● **What to produce**:
Only one number is wanted: the count of lines in the records below that hold the word "bass".

##### Available records

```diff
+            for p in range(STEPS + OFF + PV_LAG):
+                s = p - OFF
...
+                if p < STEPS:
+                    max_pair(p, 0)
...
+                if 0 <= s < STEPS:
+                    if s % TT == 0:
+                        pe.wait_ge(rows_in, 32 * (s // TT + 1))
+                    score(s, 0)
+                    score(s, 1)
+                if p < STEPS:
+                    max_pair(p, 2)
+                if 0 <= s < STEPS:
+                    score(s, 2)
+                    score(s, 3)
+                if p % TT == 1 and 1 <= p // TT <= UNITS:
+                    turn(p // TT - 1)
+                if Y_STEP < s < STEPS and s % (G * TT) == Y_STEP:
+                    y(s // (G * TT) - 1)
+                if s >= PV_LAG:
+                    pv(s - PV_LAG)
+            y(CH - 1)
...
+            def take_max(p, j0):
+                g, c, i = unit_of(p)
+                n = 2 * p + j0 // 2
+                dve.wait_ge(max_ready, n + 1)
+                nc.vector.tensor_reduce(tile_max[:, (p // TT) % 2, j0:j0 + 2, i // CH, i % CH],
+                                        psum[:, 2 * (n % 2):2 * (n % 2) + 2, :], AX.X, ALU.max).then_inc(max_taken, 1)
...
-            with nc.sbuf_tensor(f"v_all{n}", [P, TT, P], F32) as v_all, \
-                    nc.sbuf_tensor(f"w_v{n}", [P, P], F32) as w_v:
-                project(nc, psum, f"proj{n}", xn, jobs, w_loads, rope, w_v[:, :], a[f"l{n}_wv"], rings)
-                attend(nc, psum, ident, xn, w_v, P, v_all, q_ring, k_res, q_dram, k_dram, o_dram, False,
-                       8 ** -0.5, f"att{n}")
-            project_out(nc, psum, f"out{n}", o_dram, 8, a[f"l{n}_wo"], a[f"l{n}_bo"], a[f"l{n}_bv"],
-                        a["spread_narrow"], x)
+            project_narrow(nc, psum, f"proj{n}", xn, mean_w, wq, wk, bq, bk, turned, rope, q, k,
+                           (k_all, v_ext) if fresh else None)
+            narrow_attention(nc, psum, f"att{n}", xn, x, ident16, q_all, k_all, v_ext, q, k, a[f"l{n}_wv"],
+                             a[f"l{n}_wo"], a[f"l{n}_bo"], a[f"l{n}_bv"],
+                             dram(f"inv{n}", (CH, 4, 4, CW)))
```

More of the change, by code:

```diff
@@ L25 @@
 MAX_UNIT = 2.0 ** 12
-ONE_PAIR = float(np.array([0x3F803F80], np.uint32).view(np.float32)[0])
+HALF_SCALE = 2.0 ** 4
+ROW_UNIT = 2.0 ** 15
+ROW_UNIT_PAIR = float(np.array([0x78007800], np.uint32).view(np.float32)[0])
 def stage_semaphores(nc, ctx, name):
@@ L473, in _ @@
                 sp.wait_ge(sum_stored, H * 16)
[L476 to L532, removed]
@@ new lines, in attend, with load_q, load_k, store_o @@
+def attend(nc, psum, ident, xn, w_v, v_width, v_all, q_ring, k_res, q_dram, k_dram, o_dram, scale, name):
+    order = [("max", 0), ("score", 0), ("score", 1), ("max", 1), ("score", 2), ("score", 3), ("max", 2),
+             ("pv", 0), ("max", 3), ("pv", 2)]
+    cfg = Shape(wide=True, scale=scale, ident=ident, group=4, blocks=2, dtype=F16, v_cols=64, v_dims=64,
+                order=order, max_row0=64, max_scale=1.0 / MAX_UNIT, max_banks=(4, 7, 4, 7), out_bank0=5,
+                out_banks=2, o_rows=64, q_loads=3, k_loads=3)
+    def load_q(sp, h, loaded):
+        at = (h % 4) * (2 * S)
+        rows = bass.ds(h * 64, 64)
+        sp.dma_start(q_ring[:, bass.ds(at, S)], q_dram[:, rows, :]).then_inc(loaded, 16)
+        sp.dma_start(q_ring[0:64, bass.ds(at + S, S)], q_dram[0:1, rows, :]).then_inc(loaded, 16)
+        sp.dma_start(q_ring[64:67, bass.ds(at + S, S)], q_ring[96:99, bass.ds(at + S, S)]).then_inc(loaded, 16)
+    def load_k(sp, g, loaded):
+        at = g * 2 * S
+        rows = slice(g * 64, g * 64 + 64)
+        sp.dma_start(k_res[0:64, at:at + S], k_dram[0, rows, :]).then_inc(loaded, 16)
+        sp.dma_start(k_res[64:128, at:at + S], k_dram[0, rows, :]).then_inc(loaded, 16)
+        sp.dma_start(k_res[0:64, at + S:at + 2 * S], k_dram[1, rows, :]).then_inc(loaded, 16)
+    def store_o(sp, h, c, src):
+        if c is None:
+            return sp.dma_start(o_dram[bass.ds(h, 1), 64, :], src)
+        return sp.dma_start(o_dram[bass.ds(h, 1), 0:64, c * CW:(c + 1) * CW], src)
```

##########

● **Answer below**:
6